Schedule 2 criteria includes the requirement that the parties knew or ought
reasonably to have known ‘of the existence and the extent of the term’. This
goes beyond the common law test of incorporation and requires that consent to
the term be real: see AEG (UK) Ltd v Logic Resource Ltd (1996).
The remaining four criteria within the Schedule may be divided into those which
require consideration of economic and business matters which may go to the
reality (or lack of it) of consent to the disputed clause. They include the strength
of the bargaining positions of the parties and whether there had been an
inducement to accept the clause.
Where terms are agreed between experienced businessmen of equal bargaining
power it is more likely that the court will regard the term as reasonable. It will
interfere only if it is convinced that one party has taken unfair advantage of the
other or the term is so unreasonable that it is likely that one of the parties has
misunderstood or failed to consider it: see Watford Electronics v Sanderson
(2001).
Both parties to the contract are businesses dealing at arms’ length and prima
facie are of equal bargaining power. It is arguable that WWT’s bargaining
position is weaker: it depended upon having the engine renovated; there are few
providers of such services.
The argument would be strengthened if it were possible to demonstrate that the
exemption clauses in issue were general in contracts throughout the trade and
WTT was unable to obtain the service without agreeing to them.

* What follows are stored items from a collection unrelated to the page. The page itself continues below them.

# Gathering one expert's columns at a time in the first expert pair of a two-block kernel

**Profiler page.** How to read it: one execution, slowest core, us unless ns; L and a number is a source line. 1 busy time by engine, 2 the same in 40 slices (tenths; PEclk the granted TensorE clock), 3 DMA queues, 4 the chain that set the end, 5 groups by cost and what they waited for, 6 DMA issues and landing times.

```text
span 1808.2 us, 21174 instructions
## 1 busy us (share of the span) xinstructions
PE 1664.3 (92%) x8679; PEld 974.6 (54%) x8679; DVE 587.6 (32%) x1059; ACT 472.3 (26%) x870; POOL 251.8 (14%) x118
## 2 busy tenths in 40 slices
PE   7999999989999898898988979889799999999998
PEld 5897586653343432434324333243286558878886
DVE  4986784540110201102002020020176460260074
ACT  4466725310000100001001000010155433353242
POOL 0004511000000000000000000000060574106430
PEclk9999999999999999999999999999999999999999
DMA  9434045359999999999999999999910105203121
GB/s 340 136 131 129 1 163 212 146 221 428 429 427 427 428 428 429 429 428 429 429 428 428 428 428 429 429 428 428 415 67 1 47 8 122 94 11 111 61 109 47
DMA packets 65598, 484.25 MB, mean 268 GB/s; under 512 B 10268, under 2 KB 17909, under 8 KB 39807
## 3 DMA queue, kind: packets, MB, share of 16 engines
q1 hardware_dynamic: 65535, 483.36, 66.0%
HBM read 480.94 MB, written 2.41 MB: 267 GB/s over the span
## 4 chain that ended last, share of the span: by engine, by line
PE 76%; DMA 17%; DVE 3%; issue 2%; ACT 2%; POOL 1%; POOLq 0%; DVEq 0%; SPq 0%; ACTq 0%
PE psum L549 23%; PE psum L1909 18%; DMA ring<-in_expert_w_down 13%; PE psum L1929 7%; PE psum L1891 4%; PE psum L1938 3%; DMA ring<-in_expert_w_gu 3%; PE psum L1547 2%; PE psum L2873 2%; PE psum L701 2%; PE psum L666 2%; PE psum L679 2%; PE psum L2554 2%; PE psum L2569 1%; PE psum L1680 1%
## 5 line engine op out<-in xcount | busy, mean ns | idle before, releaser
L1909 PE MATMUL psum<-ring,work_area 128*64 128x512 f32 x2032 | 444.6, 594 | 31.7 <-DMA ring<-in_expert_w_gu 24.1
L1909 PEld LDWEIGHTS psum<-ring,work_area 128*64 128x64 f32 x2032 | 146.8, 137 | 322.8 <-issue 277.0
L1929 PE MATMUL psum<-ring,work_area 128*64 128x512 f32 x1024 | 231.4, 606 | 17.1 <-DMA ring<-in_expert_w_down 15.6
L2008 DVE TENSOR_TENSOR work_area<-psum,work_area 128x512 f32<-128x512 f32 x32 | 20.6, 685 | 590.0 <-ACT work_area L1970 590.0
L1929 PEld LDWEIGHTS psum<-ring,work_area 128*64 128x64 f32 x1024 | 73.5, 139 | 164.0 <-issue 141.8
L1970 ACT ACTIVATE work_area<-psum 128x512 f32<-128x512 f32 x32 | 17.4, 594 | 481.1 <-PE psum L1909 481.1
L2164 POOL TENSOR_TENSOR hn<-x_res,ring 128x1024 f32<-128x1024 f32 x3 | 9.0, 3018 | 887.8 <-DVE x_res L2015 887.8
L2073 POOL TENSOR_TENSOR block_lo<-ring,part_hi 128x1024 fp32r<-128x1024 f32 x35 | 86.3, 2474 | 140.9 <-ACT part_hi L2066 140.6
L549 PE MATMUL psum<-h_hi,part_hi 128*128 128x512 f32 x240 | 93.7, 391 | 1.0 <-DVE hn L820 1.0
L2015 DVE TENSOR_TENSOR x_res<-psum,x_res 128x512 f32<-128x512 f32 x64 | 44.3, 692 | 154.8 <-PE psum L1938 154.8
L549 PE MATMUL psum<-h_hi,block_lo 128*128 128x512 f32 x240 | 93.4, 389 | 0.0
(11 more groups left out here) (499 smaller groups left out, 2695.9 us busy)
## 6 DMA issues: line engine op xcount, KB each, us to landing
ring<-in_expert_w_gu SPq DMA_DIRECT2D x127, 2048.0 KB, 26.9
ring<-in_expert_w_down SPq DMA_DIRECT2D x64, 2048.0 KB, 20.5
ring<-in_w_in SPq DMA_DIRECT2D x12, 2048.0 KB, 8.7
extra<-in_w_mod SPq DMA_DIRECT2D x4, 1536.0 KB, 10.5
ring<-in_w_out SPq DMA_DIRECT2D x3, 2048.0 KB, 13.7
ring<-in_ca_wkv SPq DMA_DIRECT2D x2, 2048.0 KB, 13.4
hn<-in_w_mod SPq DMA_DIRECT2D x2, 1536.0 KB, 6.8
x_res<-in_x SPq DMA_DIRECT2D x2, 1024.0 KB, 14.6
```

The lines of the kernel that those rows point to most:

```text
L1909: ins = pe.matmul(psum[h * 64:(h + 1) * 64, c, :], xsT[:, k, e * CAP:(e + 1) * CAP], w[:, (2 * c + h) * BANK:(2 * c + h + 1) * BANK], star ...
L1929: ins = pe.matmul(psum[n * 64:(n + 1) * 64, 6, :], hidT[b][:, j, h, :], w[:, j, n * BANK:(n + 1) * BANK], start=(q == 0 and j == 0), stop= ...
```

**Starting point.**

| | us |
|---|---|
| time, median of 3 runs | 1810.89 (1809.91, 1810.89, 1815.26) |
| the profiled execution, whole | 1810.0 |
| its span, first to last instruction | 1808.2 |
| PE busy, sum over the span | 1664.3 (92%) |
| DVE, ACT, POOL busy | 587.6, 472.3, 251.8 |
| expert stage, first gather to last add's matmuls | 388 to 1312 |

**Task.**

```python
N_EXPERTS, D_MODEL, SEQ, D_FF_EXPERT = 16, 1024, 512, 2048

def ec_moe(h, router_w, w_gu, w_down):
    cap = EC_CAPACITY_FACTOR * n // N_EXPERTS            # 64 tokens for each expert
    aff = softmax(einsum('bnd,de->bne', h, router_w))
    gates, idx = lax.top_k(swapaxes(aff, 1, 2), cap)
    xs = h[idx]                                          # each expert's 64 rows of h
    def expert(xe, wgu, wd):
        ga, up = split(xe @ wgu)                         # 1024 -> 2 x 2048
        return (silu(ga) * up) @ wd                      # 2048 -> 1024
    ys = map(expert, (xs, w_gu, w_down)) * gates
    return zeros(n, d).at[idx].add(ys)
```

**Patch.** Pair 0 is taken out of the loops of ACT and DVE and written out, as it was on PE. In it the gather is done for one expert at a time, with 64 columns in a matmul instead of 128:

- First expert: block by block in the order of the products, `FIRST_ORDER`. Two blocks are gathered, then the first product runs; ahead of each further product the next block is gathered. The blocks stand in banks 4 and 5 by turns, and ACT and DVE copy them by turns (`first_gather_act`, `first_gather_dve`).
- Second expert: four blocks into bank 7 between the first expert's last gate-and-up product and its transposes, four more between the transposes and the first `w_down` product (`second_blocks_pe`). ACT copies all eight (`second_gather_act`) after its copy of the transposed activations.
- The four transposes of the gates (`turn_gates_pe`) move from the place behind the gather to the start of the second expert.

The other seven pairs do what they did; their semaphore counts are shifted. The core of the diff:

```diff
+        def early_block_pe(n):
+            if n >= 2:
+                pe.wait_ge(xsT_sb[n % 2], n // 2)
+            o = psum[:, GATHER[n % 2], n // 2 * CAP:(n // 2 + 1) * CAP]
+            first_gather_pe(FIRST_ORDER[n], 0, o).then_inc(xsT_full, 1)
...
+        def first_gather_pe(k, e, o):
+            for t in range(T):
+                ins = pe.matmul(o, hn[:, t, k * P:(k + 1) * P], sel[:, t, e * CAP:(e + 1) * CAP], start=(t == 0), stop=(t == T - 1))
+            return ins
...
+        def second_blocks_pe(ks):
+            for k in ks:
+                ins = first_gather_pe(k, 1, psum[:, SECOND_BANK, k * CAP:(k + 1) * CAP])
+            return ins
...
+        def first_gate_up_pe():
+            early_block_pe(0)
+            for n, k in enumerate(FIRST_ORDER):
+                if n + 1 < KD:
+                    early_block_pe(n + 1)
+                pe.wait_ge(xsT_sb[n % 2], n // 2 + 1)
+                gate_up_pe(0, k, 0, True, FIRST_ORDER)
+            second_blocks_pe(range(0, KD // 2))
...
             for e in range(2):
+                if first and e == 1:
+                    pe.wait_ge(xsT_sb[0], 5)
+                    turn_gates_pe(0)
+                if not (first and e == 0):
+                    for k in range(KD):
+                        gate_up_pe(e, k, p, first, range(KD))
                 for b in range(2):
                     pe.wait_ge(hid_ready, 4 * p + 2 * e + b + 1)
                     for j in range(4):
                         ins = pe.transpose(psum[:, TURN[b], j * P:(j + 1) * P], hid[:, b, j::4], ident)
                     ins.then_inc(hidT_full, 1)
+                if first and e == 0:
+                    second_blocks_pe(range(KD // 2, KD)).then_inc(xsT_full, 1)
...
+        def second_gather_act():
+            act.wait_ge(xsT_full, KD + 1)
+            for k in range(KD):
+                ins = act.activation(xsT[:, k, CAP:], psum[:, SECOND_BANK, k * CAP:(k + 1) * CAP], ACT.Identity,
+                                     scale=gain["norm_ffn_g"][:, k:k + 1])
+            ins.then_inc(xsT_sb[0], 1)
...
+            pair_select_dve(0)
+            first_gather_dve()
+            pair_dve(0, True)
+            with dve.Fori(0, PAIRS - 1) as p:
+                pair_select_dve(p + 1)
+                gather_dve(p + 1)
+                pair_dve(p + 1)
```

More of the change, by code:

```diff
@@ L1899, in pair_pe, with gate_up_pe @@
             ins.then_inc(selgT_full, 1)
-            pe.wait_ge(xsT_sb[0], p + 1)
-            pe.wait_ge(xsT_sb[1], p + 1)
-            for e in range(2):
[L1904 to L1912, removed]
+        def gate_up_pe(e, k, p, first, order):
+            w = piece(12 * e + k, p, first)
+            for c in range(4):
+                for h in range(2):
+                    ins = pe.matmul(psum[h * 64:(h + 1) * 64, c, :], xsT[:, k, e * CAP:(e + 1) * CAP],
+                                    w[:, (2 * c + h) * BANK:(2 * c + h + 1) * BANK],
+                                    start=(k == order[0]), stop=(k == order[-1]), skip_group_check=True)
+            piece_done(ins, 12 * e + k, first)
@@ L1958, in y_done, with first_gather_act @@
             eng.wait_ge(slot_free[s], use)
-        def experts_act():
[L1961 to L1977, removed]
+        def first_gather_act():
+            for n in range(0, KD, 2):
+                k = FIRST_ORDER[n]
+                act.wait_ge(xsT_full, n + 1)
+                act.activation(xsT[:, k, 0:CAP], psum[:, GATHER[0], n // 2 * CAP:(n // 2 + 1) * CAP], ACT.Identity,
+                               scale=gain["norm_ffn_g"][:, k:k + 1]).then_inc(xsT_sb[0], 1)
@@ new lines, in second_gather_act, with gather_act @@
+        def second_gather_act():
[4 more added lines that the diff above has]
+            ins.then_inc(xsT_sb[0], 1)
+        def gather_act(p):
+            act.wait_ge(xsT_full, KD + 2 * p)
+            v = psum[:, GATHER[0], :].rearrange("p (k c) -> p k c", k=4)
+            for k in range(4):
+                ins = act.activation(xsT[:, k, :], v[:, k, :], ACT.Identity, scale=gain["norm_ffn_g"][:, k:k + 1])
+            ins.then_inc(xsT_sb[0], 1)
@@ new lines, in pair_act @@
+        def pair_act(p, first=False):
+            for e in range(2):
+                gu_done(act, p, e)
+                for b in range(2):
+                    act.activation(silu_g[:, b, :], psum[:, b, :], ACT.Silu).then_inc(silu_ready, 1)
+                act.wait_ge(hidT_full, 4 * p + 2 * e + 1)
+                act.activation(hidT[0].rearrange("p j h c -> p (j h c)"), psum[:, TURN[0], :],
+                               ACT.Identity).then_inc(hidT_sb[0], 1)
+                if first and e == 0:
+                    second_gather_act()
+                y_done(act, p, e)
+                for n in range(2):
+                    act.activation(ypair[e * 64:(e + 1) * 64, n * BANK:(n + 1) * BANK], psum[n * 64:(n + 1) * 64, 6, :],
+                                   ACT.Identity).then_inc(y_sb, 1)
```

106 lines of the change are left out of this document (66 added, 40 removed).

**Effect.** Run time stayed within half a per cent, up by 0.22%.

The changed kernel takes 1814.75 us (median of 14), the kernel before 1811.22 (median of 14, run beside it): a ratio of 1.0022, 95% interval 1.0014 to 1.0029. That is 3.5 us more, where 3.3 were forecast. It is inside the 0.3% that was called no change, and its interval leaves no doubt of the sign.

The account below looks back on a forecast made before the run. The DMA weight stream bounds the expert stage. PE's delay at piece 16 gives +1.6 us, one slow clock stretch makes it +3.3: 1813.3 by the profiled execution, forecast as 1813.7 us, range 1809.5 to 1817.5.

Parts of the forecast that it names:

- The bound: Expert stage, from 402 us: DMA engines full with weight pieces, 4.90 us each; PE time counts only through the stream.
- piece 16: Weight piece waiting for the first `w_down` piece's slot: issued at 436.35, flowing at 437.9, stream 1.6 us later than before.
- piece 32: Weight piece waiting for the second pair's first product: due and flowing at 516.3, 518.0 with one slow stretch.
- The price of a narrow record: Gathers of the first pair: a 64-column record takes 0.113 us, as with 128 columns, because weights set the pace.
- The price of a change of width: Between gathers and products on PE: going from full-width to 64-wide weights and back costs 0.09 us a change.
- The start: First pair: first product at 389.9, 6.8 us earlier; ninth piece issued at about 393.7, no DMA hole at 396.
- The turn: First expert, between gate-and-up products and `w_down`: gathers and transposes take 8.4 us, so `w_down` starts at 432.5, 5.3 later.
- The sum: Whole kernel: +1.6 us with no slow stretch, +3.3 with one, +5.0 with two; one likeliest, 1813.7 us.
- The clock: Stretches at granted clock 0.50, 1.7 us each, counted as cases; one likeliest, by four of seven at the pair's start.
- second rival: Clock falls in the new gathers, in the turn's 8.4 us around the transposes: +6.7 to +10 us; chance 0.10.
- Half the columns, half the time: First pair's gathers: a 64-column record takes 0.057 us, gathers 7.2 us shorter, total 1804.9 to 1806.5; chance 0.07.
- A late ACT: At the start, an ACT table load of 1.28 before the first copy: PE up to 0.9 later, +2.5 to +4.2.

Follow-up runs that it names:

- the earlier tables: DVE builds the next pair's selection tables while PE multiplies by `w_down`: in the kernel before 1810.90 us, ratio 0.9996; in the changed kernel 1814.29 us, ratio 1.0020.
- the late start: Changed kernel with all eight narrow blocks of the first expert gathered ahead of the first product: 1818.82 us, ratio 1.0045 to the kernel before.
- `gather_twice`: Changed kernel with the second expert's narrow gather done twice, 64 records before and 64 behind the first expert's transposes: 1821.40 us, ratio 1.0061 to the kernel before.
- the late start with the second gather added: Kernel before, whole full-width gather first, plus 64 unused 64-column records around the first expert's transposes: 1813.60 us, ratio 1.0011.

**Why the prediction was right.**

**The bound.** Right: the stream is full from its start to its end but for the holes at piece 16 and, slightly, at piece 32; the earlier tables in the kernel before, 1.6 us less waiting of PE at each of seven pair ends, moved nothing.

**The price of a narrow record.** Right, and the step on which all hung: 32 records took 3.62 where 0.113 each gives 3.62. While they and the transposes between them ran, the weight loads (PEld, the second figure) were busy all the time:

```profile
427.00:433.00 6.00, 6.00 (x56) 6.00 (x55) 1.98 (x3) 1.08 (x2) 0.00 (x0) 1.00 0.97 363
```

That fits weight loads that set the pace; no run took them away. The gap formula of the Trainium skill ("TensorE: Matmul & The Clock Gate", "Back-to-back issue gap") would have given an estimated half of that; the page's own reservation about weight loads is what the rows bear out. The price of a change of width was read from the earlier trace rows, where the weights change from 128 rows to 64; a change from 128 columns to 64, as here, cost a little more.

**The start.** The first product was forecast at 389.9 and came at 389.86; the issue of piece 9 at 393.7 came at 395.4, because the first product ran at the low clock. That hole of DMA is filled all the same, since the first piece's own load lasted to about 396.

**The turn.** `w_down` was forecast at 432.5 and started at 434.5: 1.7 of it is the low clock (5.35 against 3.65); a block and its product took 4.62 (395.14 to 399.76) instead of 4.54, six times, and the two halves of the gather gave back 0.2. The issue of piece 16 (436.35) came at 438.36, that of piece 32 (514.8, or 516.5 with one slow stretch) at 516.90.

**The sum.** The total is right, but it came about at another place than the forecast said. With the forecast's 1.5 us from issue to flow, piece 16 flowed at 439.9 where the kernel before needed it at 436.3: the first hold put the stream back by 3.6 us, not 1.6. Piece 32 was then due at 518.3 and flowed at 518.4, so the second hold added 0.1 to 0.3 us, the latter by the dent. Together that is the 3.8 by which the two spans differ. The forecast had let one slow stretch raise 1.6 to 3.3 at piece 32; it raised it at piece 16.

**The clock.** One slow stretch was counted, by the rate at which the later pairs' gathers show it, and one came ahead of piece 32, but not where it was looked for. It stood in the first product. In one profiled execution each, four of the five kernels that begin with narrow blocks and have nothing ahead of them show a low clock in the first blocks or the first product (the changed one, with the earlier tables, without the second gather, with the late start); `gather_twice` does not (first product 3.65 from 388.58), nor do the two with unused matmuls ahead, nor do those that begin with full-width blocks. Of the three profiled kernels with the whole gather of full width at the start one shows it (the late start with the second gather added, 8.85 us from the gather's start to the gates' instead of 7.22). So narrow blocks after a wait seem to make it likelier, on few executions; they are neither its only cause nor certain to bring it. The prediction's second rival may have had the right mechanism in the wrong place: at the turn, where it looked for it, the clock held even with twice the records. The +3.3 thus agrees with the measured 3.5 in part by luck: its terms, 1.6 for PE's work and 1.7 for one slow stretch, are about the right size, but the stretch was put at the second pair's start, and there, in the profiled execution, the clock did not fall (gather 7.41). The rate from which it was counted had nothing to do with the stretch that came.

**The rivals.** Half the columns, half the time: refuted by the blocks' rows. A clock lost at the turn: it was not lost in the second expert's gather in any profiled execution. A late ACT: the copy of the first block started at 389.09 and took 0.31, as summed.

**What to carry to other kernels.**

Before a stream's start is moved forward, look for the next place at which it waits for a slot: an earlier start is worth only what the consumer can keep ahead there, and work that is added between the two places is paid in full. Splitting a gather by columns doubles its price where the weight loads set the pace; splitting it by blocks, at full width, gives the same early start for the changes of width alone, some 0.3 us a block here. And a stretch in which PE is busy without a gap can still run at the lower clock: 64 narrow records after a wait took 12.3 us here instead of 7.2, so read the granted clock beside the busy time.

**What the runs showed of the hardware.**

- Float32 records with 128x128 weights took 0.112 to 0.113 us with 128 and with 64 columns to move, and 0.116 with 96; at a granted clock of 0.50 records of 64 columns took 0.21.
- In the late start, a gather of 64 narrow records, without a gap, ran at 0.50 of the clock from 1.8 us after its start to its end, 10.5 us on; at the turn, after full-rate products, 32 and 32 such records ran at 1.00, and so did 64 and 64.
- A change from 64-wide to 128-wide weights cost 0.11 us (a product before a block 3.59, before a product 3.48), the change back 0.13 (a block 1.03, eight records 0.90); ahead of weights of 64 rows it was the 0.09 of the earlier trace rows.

In the present contract, Clause 77 excludes all implied terms, thus removing
WTT’s remedy in respect of poor workmanship. This is likely to be regarded as
unreasonable and so invalid: see (e.g.) Balmoral Group v Borealis (2006).
Clause 106 imposes an onerous condition on any claim for lost income resulting
from poor workmanship: the engine would need to be returned to YEC within a
very short period of time and at great cost. This is likely to be regarded as
unreasonable and so invalid: see George Mitchell (Chesterhall) v Finney Lock
Seeds (1983) and Stag Line v Tyne Ship Repair Group (1984).
The court is likely to take a more lenient view of Clause 89. S11 (4) of the 1977
Act directs the court, when considering reasonableness in limitation clauses to
have regard to resources and the availability of insurance. WTT would be
expected to insure against its own business risks. They would include (a)
damage to or loss of engine (b) consequential harm to its trade and (c) other
foreseeable business risks.
It is arguable that, once the engine was returned to WTT, YEC has no insurable
interest in the engine or WTT’s trade. In this context the limitation clause may be
regarded a proper allocation of risk between two businesses. It is, therefore,
likely that the clause is reasonable.
WTT’s remedy against YEC is therefore likely to be limited to £10,000.